Six of the 16 participating laboratories were able to detect 86–100% of the positive responses (6/7 or 7/7) using their favoured conditions and were identified as “high performers” (Table 2). Although the performances of these laboratories were qualitatively equivalent, the antigen-specific T cell frequencies were highly variable, ranging between 1 and 13 spots/100,000 PBMC for the lowest response (D2/CMV) and 74–153 spots/100,000 PBMC for the highest response (D3/CMV). However, these six high performing laboratories reported results with less variation than the remaining ten laboratories (Table 2). High inter-center variability has been observed previously in proficiency panels organized by us and others [8, 10], especially with low and moderate frequencies T cells, and it is clear that quantitative comparison of results reported across institutions still remains a major problem in the field. Results from the current panel continue to illustrate the difficulty in decreasing inter-center variability in the ELISPOT assay, even among experienced laboratories. To address this issue, broadly available standard samples are urgently needed and may even require the use of the same protocols [14]. This, together with the implementation of external quality testing projects and the generation of a commonly accepted framework to report data from immunomonitoring assays [15], is a major international challenge for achieving comparability of data across institutions.

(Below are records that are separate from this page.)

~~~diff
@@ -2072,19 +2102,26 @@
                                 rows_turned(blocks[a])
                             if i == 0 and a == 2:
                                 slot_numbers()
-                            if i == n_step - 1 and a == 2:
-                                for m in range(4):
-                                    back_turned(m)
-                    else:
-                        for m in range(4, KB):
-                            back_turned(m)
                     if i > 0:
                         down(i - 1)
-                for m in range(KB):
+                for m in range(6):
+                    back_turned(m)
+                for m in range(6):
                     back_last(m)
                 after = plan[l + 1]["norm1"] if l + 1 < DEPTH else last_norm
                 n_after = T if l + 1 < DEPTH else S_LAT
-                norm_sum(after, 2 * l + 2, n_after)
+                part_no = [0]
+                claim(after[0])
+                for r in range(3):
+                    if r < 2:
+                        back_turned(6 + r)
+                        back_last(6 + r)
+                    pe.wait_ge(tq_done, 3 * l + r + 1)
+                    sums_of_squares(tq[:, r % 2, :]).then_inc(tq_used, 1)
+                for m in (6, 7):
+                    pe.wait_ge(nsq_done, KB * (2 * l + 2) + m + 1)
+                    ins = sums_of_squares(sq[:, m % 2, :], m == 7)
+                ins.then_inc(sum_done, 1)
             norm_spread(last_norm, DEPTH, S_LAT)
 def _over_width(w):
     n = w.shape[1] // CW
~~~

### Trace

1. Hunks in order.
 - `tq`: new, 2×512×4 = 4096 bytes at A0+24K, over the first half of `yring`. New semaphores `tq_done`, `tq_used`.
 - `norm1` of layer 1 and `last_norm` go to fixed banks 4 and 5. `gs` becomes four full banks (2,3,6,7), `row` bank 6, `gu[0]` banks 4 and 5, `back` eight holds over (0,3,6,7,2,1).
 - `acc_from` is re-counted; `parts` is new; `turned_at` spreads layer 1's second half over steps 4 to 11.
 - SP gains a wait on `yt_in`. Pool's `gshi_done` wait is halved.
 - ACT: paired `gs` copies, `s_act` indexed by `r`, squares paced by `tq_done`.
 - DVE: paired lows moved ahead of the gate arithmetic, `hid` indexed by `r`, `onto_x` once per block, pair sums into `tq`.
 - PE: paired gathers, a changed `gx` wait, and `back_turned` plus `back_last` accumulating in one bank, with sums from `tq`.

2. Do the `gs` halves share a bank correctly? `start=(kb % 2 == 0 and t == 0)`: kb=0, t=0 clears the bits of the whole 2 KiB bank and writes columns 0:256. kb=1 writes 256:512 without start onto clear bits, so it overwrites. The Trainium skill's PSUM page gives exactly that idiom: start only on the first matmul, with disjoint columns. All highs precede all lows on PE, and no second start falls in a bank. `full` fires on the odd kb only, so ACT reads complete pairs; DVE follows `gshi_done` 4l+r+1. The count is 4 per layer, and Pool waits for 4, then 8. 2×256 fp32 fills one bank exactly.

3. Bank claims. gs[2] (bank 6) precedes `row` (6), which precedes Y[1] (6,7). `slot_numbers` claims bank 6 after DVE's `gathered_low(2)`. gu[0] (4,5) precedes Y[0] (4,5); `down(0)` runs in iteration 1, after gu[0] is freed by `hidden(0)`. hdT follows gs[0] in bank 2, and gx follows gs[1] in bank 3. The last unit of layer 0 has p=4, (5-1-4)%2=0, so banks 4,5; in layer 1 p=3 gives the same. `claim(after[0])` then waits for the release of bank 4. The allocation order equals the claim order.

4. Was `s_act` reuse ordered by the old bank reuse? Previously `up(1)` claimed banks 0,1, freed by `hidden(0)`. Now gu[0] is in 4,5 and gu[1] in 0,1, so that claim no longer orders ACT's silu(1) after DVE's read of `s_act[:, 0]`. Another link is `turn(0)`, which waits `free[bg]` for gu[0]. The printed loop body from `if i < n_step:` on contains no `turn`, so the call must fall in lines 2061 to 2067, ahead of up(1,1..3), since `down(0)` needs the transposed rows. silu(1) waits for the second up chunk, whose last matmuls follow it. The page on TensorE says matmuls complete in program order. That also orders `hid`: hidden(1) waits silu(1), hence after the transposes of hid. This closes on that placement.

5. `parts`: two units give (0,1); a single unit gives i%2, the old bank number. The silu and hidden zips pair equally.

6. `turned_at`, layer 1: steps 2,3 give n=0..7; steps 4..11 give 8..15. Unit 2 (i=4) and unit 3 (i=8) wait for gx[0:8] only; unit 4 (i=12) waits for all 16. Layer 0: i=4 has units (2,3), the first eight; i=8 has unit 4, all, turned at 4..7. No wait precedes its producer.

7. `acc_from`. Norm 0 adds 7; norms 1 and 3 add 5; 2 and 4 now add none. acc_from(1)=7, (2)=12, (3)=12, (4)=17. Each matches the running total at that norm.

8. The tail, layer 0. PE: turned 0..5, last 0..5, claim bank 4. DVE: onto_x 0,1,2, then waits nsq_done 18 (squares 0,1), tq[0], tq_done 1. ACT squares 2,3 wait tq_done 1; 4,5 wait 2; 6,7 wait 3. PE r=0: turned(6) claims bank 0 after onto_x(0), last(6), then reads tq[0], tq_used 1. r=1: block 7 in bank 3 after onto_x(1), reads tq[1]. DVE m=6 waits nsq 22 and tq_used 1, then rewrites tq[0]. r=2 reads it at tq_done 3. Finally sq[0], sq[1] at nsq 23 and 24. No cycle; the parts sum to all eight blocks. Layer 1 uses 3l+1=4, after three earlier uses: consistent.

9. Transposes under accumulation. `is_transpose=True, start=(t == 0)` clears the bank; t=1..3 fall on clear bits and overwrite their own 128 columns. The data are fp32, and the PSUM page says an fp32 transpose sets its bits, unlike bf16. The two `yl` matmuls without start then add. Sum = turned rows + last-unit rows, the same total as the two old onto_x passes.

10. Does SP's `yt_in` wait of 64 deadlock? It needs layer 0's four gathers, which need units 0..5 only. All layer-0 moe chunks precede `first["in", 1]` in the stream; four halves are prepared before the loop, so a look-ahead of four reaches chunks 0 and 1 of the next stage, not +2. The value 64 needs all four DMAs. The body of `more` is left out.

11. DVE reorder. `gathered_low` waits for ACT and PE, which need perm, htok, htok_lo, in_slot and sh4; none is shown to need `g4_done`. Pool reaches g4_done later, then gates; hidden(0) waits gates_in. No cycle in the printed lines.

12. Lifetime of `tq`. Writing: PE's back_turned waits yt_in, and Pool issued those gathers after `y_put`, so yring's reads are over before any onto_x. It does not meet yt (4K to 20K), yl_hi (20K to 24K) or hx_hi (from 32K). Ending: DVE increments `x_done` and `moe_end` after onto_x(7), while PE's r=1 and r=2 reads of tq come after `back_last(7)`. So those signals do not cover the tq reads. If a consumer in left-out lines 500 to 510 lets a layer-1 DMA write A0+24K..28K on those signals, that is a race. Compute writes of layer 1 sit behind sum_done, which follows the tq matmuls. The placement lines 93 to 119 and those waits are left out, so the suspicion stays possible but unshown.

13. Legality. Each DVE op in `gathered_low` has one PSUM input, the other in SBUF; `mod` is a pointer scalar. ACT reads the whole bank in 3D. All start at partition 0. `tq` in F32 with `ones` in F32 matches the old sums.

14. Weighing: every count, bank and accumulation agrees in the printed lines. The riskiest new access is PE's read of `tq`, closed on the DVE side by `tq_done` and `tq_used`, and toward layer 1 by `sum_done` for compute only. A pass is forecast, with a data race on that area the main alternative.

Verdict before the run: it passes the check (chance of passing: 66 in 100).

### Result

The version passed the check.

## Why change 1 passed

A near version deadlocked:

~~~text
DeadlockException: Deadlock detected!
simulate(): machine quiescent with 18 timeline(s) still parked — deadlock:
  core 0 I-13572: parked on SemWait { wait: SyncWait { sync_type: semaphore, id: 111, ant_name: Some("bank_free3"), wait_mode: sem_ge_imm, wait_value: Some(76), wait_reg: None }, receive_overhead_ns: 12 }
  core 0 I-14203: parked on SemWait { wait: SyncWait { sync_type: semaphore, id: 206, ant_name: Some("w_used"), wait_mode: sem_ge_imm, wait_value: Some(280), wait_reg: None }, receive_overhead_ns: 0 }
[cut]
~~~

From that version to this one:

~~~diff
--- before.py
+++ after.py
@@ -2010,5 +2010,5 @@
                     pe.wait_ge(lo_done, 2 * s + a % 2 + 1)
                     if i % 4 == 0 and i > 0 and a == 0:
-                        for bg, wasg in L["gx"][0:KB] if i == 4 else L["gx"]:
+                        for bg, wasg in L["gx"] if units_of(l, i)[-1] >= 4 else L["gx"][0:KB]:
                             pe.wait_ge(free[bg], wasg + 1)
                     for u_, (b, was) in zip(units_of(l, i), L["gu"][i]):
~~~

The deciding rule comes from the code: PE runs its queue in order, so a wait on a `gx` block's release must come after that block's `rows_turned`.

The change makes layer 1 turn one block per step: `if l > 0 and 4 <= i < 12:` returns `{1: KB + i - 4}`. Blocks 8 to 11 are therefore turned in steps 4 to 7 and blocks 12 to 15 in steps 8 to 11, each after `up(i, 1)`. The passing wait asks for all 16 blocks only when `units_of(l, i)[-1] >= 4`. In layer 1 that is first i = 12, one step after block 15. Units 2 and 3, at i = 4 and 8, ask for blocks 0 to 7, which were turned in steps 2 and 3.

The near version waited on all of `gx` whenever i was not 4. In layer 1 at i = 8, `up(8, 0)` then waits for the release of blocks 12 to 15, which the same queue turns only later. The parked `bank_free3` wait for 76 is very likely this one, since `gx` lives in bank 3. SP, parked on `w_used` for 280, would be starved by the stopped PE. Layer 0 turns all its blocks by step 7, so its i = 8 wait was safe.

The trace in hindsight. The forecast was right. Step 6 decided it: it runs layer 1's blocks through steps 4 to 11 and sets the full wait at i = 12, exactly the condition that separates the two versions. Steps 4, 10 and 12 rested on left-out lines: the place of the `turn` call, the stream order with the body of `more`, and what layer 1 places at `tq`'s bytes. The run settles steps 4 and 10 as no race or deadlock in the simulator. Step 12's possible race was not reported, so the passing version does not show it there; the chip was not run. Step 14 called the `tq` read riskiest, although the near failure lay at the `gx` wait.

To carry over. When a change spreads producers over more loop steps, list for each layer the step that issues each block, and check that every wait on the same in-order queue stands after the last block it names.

Comparison of the protocols used by high performing laboratories revealed that these were different from one another (Table 3); there was no indication that any one factor in the protocol had critically influenced performance with respect to the detection rate of T cell reactivities. On the other hand, laboratories that used protocols that had many commonalities could have different detection rates. Similar observations have been made previously by us and others [8, 10] and suggest that high performance depends on many factors, including the protocol components used by each different laboratory [14] as well as yet unidentified parameters. For example, the laboratory environment in which assays are performed may play an important role. Immunological knowledge, experience, training, high levels of quality control and assay validation [1618] are likely to be the key components of good assay performances. CIP will now begin to systematically investigate the influence of lab environment, quality assurance and test validation on assay performance.

The current CIP panel was designed to compare the effects of serum supplementation or depletion on different locally established IFNγ ELISPOT protocols, and did not include a systematic comparison of commercially available media for lymphocyte culture and testing. A number of laboratories of the CIP have actively participated in an independent proficiency panel organized by the Cancer Research Institute’s Cancer Vaccine Consortium (CRI-CVC), which aimed at the comparison of 4 serum-free lymphocyte media with the optimized laboratory medium supplemented with serum [19]. Although the design of the CRI-CVC panel differed significantly from that of the study reported here, both programs reach similar results which supports the overall conclusion on the use of serum-free test media in ELISPOT assays. Recent literature suggests that the protocols and conditions (time lines, media, serum supplement, etc.) used for preparing and freezing cellular material critically influence the cell quality and immunological function [2022]. These variables have not yet been systematically investigated within a group applying a range of individual protocols. CIP and CRI-CVC will, therefore, collaboratively organize a systematic analysis of these variables in a representative testing group to generate a base for rational development for highly sensitive ELISPOT assays with low background spot induction.